Numerical Methods For Large Eigenvalue Problems
Download Numerical Methods For Large Eigenvalue Problems PDF/ePub or read online books in Mobi eBooks. Click Download or Read Online button to get Numerical Methods For Large Eigenvalue Problems book now. This website allows unlimited access to, at the time of writing, more than 1.5 million titles, including hundreds of thousands of titles in various foreign languages.
Numerical Methods for Large Eigenvalue Problems
This revised edition discusses numerical methods for computing the eigenvalues and eigenvectors of large sparse matrices. It provides an in-depth view of the numerical methods that are applicable for solving matrix eigenvalue problems that arise in various engineering and scientific applications. Each chapter was updated by shortening or deleting outdated topics, adding topics of more recent interest and adapting the Notes and References section.
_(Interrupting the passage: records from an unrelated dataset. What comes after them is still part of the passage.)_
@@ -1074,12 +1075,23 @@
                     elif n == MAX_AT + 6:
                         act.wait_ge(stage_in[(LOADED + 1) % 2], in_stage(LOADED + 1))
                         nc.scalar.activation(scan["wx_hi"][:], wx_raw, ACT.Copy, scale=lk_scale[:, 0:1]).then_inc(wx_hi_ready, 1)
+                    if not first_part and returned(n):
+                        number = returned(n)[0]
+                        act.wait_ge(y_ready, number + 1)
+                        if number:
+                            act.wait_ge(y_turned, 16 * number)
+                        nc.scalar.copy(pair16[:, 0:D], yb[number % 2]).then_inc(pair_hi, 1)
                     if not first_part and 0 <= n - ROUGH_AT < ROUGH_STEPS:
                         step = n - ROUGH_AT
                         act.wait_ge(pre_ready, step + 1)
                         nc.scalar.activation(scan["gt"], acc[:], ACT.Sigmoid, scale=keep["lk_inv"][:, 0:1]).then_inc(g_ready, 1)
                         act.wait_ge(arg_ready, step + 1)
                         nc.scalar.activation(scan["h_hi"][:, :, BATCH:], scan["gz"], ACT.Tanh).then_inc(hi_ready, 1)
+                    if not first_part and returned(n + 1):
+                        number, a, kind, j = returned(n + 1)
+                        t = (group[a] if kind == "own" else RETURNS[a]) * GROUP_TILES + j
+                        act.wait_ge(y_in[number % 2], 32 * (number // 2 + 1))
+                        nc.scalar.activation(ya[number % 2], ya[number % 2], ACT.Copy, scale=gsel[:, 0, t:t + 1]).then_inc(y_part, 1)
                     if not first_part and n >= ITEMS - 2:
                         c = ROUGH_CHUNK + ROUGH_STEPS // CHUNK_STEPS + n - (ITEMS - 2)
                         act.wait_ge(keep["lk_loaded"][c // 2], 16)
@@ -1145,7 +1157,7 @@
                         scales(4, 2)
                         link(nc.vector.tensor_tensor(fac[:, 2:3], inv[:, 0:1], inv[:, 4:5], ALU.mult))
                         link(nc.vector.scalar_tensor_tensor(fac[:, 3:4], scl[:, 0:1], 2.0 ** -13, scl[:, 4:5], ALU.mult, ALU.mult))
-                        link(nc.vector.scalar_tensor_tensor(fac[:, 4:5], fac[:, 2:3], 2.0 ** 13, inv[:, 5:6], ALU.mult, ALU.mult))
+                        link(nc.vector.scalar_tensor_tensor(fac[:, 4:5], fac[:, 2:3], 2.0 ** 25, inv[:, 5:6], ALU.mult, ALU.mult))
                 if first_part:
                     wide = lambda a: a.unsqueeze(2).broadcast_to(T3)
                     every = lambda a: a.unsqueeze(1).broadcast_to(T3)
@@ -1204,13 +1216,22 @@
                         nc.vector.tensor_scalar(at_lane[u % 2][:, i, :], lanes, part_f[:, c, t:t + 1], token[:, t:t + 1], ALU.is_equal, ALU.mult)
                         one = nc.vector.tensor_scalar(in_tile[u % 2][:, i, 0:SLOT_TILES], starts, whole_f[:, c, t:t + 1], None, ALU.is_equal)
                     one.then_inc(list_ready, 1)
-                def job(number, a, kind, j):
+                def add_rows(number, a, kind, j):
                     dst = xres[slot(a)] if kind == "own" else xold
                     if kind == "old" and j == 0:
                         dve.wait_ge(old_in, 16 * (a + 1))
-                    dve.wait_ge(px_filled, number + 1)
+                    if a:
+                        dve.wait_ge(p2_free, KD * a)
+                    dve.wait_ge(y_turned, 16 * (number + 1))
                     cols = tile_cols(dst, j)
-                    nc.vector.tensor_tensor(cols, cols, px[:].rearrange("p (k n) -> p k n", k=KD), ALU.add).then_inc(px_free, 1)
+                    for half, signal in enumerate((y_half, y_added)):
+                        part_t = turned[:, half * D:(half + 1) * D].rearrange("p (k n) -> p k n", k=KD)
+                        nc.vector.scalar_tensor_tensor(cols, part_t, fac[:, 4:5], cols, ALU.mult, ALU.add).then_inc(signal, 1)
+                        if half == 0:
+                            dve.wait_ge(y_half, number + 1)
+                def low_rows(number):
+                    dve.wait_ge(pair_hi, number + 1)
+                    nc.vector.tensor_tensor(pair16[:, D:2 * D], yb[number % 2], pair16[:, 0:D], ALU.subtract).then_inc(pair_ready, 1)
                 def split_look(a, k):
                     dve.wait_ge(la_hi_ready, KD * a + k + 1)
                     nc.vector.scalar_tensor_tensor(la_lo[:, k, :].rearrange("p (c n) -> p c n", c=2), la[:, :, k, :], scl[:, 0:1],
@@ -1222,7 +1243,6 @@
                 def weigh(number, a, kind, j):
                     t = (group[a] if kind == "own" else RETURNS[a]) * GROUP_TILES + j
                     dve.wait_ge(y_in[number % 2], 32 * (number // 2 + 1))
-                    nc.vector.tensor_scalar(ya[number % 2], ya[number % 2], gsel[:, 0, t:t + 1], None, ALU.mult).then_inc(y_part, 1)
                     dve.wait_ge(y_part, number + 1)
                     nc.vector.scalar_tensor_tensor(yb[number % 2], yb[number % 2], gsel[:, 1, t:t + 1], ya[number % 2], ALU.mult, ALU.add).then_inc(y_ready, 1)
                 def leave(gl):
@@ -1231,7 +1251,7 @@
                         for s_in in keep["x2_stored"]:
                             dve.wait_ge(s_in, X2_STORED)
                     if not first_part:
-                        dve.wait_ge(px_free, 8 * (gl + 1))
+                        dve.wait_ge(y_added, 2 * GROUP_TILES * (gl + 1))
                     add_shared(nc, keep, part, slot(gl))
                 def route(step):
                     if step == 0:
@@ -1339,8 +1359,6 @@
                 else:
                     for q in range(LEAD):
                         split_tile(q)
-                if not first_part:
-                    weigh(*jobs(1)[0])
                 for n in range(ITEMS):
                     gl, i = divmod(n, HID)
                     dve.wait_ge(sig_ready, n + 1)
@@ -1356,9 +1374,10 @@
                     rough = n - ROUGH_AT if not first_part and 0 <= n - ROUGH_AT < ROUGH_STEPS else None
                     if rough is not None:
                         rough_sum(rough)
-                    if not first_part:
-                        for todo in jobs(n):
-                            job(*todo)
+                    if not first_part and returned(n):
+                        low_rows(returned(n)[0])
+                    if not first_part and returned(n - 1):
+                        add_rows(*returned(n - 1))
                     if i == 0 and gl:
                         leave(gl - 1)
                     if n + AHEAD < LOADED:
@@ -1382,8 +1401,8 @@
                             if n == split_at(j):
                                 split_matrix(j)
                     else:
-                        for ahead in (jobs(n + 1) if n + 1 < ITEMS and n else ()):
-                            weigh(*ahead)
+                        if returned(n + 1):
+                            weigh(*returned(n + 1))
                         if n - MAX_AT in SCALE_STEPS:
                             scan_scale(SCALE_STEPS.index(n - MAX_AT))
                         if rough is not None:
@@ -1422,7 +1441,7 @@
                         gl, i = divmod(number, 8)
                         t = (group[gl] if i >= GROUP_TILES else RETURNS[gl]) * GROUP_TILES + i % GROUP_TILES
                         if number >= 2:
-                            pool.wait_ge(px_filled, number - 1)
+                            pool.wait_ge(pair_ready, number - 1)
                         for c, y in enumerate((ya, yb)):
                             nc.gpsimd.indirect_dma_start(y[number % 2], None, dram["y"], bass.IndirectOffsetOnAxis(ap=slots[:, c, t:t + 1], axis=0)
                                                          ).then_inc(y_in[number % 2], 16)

Significant changes have been made to Chapters 6 through 8, which describe algorithms and their implementations and now include topics such as the implicit restart techniques, the Jacobi-Davidson method and automatic multilevel substructuring.
Numerical Methods for General and Structured Eigenvalue Problems
Author: Daniel Kressner
language: en
Publisher: Springer Science & Business Media
Release Date: 2006-01-20
This book is about computing eigenvalues, eigenvectors, and invariant subspaces of matrices. Treatment includes generalized and structured eigenvalue problems and all vital aspects of eigenvalue computations. A unique feature is the detailed treatment of structured eigenvalue problems, providing insight on accuracy and efficiency gains to be expected from algorithms that take the structure of a matrix into account.
Templates for the Solution of Algebraic Eigenvalue Problems
Large-scale problems of engineering and scientific computing often require solutions of eigenvalue and related problems. This book gives a unified overview of theory, algorithms, and practical software for eigenvalue problems. It organizes this large body of material to make it accessible for the first time to the many nonexpert users who need to choose the best state-of-the-art algorithms and software for their problems. Using an informal decision tree, just enough theory is introduced to identify the relevant mathematical structure that determines the best algorithm for each problem.